Issues with 13 year old - Mothering Forums

Forum Jump: 
 
Thread Tools
#1 of 7 Old 01-02-2014, 03:10 PM - Thread Starter
 
lyla123's Avatar
 
Join Date: Jan 2014
Posts: 3
Mentioned: 0 Post(s)
Tagged: 0 Thread(s)
Quoted: 0 Post(s)

My youngest child just turned 13, so she's in seventh grade.  Lately there have been a lot of issues with her and her academics and such.  She was tested in second grade and put into the gifted program, which at that point was a group of six kids who met with this wacky teacher and they talked and researched whatever they wanted.  It was amazing.  They could really do what they wanted, and the teacher was great about treating them like equals.  Once they decided to put on a sketch comedy show, but they researched and practiced the dialects of Australia, England, Scotland, South Africa, etc. as well as try to adopt the satirical eye that comedians on shows such as SNL took.  It was just great.  But that teacher retired, and since then the gifted program has flopped.  All they would do were "independent study" projects where they basically just had to do extra work at home.  The honors classes were huge, far too easy to test in to, and in all just moved at a normal pace and had very easy subject matter.  Nothing was done for her EALP in writing.  I tried to talk to the teachers every year, but there is only so much I can do.  In middle school, the honors classes have the same problem as well as the gifted class.  She loves all of the kids in the gifted group, but the thing's that they are doing are boring and tedious to most, if not all, of them.

 

So because of this she's pretty much lost interest in everything.  She's doing ballet at a pre-professional level, but she won't call it that because she doesn't want to dance professionally.  She enjoys it at the studio, I guess.  She does have a lot of friends, but she isn't very close with any of them on a personal level.  I don't know if she isn't getting enough exercise or something, because she's very restless and often says she "has an urge to punch something".  We're thinking of joining a boxing club or something.  It's not as though she's all dark and depressed, though.  She and her older sister act like idiots and make parodies and do stupid teen stuff.  She lives for comedy, like "The Office" and "Saturday Night Live".  She's told me that her latest gig is doing sketches in the locker room before and after gym class for that period's girls.  She's dead-set on writing for screen or television.  She writes, plays games, and all that. 

 

But she's just so bored.  Day in and day out, whether she's in school or not.  She tells me that class is basically a game to see just how much sarcastic wit she can give before the teachers get mad at her.  She's not the kid who already knows everything in math class, but she picks it up and doesn't require any repetition.  Once she spent five hours making a list of every human name she could think of because she couldn't think of anything better to do.  Now she infatuates herself with fictional realities like Middle Earth and the universe of Doctor Who, and I feel like she lives there.  She's more interested in fictional people than she is in her friends.  She's very, very good with people, almost to a manipulative level.  She can out on eight different faces in one day and talk her way into or out of anything.  She gets sent to her room every other day for being snarky.  I can see how her ease with people lets her identify easily with characters and integrate herself within the stories.  Her actual role model is Sherlock Holmes, for God's sake.  Minus the detached-sociopath part, she says.

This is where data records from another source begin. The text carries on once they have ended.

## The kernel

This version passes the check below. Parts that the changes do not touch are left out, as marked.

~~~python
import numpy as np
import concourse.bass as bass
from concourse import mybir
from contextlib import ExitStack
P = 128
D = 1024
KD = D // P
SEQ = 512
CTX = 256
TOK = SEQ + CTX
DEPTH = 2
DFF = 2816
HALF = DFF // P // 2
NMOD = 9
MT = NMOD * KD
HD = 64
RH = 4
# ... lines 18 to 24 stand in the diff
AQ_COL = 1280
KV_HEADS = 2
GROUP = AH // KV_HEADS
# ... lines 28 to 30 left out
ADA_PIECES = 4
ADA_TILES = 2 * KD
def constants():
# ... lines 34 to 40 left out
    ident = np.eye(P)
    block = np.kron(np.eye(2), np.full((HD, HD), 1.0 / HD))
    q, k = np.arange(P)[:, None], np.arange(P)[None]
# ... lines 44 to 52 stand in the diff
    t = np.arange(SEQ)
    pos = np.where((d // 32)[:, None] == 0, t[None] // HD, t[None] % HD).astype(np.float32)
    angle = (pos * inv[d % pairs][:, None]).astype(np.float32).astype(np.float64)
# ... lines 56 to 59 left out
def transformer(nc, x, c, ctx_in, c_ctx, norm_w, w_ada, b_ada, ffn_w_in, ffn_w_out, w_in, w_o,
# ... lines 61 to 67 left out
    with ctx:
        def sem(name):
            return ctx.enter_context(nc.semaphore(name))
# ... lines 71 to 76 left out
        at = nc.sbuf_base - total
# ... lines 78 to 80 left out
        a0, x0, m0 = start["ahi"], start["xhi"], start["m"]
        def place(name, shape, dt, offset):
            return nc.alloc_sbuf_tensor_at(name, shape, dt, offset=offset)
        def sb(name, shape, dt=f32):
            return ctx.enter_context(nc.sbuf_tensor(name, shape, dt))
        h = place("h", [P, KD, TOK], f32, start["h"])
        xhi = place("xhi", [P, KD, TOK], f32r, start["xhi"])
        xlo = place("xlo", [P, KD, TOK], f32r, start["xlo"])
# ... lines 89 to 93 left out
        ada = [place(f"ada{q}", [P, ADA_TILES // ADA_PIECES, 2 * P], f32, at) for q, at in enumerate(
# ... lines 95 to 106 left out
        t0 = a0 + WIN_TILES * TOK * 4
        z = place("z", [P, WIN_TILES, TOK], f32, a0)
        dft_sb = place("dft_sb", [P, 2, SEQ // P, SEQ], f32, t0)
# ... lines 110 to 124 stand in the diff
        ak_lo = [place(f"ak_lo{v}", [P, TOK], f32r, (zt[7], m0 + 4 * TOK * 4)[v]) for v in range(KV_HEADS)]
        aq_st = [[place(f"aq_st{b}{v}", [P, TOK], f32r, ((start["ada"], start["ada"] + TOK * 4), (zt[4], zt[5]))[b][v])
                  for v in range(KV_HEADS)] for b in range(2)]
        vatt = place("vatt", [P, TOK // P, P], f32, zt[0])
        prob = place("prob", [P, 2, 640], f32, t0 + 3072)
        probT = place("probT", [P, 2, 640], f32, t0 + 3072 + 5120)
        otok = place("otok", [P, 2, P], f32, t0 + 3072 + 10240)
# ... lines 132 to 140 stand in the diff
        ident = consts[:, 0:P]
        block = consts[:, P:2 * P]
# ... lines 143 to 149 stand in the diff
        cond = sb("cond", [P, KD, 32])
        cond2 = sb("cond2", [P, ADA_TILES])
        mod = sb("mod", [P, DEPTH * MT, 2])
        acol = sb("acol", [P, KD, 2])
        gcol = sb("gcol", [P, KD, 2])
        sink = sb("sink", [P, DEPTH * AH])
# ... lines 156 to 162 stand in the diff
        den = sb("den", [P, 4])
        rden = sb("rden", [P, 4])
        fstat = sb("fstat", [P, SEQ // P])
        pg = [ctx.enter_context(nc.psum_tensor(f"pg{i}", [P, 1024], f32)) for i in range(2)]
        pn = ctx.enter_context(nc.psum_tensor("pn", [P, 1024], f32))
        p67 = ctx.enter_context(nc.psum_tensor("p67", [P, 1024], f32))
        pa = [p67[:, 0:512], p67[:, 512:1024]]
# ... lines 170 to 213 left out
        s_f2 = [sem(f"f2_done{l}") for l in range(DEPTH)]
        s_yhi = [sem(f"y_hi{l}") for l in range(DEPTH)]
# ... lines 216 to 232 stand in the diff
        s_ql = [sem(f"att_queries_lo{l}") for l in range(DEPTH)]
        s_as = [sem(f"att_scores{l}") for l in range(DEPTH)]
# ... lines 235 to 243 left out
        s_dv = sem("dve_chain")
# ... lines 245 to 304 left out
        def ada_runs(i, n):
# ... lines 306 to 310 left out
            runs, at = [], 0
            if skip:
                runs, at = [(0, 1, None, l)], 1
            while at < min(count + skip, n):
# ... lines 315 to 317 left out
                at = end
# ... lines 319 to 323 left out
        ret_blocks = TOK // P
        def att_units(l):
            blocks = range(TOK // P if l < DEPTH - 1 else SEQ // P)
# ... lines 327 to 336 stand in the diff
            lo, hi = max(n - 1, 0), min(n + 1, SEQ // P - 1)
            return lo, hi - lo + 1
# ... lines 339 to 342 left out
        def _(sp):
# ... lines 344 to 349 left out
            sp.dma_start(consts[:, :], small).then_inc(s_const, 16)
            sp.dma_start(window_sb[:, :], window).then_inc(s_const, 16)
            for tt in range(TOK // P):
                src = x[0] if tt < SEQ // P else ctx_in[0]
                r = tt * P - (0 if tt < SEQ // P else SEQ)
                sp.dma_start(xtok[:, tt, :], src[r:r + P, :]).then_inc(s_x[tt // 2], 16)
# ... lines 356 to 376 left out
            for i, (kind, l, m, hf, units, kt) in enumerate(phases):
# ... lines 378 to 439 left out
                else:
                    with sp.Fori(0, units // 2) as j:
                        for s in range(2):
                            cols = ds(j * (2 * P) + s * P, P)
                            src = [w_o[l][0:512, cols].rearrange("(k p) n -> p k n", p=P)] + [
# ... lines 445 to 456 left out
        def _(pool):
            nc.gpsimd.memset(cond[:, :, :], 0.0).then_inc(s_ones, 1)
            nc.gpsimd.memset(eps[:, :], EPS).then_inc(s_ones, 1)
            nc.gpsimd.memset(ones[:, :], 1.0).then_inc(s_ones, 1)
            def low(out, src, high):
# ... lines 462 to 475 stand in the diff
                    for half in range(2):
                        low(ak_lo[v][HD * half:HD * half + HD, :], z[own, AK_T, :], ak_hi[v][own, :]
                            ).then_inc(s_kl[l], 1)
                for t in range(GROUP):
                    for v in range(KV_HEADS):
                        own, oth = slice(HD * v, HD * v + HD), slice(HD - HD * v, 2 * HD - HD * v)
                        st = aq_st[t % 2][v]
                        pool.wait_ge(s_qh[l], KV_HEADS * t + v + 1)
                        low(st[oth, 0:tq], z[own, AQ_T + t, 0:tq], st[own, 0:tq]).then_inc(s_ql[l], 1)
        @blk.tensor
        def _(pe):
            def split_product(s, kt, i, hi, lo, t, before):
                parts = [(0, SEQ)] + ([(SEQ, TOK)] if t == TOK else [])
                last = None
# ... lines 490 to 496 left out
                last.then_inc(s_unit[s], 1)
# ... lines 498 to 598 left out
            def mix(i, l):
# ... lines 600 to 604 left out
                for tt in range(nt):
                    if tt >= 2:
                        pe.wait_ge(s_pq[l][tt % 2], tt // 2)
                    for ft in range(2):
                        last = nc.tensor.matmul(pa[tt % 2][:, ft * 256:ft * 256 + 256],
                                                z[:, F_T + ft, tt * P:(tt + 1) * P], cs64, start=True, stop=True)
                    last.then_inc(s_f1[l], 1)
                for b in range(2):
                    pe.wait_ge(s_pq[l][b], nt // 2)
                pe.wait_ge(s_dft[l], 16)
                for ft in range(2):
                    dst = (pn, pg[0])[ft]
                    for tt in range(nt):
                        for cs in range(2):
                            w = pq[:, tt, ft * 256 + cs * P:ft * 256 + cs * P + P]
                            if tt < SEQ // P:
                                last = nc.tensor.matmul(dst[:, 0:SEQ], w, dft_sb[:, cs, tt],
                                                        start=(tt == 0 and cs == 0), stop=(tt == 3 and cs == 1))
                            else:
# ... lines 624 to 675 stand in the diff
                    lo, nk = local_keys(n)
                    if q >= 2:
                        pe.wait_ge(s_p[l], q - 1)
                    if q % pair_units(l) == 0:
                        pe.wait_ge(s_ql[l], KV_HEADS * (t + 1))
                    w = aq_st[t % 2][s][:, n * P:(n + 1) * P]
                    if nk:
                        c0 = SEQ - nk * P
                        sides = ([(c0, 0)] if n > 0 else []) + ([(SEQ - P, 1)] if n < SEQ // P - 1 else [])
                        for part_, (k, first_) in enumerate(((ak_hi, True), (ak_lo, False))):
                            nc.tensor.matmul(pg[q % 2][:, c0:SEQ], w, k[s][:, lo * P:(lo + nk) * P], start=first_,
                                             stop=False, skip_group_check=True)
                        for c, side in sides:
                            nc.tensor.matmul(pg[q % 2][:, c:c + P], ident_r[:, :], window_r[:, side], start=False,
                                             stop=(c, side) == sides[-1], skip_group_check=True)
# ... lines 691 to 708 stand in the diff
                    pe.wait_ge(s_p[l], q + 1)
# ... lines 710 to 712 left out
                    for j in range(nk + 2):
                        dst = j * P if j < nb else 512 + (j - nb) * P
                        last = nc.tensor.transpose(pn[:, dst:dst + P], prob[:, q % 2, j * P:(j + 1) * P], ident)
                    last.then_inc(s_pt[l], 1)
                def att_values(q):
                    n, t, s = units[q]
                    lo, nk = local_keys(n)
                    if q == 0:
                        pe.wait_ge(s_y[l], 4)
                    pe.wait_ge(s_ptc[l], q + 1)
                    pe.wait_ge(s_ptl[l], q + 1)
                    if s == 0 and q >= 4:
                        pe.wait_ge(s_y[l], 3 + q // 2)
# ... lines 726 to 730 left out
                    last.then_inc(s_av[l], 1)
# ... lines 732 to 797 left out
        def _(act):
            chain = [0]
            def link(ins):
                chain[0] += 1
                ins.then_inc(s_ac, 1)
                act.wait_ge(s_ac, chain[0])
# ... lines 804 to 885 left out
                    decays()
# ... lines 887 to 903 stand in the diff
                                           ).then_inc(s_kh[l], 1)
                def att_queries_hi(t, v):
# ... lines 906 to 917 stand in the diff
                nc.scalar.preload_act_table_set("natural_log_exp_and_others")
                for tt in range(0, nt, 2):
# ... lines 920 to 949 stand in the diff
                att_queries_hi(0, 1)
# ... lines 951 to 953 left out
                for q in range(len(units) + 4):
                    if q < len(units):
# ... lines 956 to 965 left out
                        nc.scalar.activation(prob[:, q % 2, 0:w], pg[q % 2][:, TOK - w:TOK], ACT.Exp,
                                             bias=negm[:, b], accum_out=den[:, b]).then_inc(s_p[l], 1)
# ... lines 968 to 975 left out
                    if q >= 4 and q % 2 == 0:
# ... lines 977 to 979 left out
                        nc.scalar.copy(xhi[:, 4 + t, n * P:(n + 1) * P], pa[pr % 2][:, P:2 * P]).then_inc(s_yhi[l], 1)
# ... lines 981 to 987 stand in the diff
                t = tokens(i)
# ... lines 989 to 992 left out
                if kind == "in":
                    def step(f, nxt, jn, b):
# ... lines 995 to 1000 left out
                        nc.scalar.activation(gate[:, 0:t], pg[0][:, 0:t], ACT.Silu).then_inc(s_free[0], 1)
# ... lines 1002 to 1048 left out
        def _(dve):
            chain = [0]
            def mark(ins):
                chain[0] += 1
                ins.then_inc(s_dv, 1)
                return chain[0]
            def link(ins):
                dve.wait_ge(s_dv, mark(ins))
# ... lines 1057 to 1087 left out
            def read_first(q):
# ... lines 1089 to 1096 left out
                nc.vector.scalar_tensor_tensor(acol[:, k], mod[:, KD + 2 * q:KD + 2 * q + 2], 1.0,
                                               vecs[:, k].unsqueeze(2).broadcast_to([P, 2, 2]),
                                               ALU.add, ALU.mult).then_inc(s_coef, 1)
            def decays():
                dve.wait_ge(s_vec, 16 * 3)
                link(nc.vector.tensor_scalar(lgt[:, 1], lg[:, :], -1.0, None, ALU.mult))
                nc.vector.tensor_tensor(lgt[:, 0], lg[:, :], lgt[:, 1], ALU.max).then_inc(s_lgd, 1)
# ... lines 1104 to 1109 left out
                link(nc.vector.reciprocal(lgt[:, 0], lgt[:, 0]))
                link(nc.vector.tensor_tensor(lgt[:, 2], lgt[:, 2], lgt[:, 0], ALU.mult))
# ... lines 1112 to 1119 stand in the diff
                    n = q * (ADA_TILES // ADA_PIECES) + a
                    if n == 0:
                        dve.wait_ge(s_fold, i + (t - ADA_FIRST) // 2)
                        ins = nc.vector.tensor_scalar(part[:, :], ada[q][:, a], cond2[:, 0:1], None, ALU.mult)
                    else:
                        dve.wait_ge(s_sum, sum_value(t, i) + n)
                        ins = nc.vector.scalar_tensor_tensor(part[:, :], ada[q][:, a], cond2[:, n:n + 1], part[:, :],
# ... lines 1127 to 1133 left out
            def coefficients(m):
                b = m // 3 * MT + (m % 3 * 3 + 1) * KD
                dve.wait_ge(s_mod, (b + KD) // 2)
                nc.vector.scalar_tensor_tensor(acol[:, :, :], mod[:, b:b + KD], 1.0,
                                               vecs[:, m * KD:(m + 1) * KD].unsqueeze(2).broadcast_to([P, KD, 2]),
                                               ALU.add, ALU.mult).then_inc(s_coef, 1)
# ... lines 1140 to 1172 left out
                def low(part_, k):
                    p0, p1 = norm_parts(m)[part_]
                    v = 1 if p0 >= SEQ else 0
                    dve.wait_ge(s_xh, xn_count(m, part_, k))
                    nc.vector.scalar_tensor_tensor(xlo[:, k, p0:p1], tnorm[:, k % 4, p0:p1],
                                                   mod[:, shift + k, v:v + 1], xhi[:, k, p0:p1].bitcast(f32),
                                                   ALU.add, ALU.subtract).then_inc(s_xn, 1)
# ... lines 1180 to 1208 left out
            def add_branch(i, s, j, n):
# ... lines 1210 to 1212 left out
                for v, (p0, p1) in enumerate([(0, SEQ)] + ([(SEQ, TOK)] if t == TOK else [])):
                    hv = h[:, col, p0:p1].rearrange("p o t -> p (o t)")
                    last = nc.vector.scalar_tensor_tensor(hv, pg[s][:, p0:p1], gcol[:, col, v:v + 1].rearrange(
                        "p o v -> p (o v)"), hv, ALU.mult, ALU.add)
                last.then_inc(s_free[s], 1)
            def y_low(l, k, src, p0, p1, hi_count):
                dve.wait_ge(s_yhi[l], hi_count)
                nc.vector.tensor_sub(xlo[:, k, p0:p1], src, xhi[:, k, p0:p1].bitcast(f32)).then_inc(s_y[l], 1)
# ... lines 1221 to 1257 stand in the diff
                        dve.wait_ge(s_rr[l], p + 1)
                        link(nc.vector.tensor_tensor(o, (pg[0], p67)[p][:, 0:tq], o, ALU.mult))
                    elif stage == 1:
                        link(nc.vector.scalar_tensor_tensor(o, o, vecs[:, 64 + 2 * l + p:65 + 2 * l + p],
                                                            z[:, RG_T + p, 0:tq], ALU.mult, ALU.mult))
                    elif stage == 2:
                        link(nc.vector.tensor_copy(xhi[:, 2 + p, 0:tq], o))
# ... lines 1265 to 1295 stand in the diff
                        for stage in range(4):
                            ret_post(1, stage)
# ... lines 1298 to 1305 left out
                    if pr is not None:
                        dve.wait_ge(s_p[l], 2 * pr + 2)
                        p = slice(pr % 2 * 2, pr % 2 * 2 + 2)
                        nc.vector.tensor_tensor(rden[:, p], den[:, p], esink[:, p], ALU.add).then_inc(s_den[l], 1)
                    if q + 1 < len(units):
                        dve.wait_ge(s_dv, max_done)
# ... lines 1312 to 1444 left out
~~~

A big problem is my husband or I can't homeschool her; it just won't work.  We can't relocate, since we have jobs and two other teenage children.  She wants to go to a boarding school but my husband and I don't want her to.  We don't think that's a good option for a thirteen year old.  She wants to become an extra in movies to get a sense of how the set works.  She says it's the only job a kid can have, acting, and she has experience in theater and she wants to go learn up on movies for when she writes and directs.  But again, that won't work.  The only time she's absolutely happy is when she's at summer camp, which for her isn't even an academic or selective camp.  It's this little co-ed camp at a boychoir school that she goes to, and she just loves everything about it.  We're thinking of maybe trying the Johns Hopkins CTY intensive studies programs this year.  She’s interested in the creative writing, cryptology, and humanities courses.  We really are just looking for things to keep her sane for the next seven years while she continues middle and high school.  School, summer, any programs.  We live within an hour of NYC, so that opens some doors.

 

Advice?  Solutions?  Similar problems?  I don't know; this could be a normal thing for gifted kids around this age.  If anyone knows of summer programs similar to CTY, that would be great.  Any help is appreciated. 

lyla123 is offline  
#2 of 7 Old 01-02-2014, 05:09 PM
 
Geofizz's Avatar
 
Join Date: Sep 2003
Location: Running with the dingos!
Posts: 8,000
Mentioned: 0 Post(s)
Tagged: 0 Thread(s)
Quoted: 2 Post(s)

Sing it. 

 

We're living something very similar.  I've got to head out (14 F and windy and I told my running partner I'd meet her?!?), but I'll reply soon.

Geofizz is offline  
#3 of 7 Old 01-02-2014, 10:37 PM
 
whatsnextmom's Avatar
 
Join Date: Apr 2010
Posts: 1,958
Mentioned: 0 Post(s)
Tagged: 0 Thread(s)
Quoted: 19 Post(s)

BTDT. My eldest went through a rough patch at 13,5 (she was a high school freshman.) She had a fantastic middle school education and was super excited when she got into the performing arts magnet high school (she's big into theatre... worked professionally since age 10.) However, the high school academics were atrocious. The first year she muddled through and insisted that the next would be better. We wanted to believe her. Thought maybe it was just "the age." Nope. Sophomore year she fell apart. She got both angry and depressed. Stopped doing work she thought ridiculous and her grades tanked. She started fighting against her impulse to run, to escape out the window, to steal the bathroom pass and just not come back (instead she'd take the bathroom pass and go slam doors.) She started pulling away from her friends, from us, from the activities she loved. But, she felt like a loser "quitting" and wouldn't leave the school. We ended up forcing her to change schools. She moved to a college/high school hybrid program and gained her sanity back. She's a Senior now and really happy. She started directing her own shows at 14 and is looking at double majoring with theatre being one of them. And yes, Dr. Who and Sherlock were her world during that time.... and she has a custom tardis dress she begged me to sew for her lol.

 

I will say that being an extra would probably kill your DD lol. It's pretty torturous. You spend countless hours waiting around and doing the same things over and over. I wouldn't recommend it. My DD did it once because a friends begged her to do it with her. DH went with her and ended up being used too. She never wanted to step foot on a film set again. But, like I said, she has worked as a professional actress in theatre for many years. THAT she absolutely loves even though she's pulled away from acting a bit an more into directing and writing. Problem is, 13 is a really hard time to get into the business. I would absolutely check out the offerings at local professional houses though. Some have youth groups and do some pretty interesting things. Check out local writing guilds for playwriting classes.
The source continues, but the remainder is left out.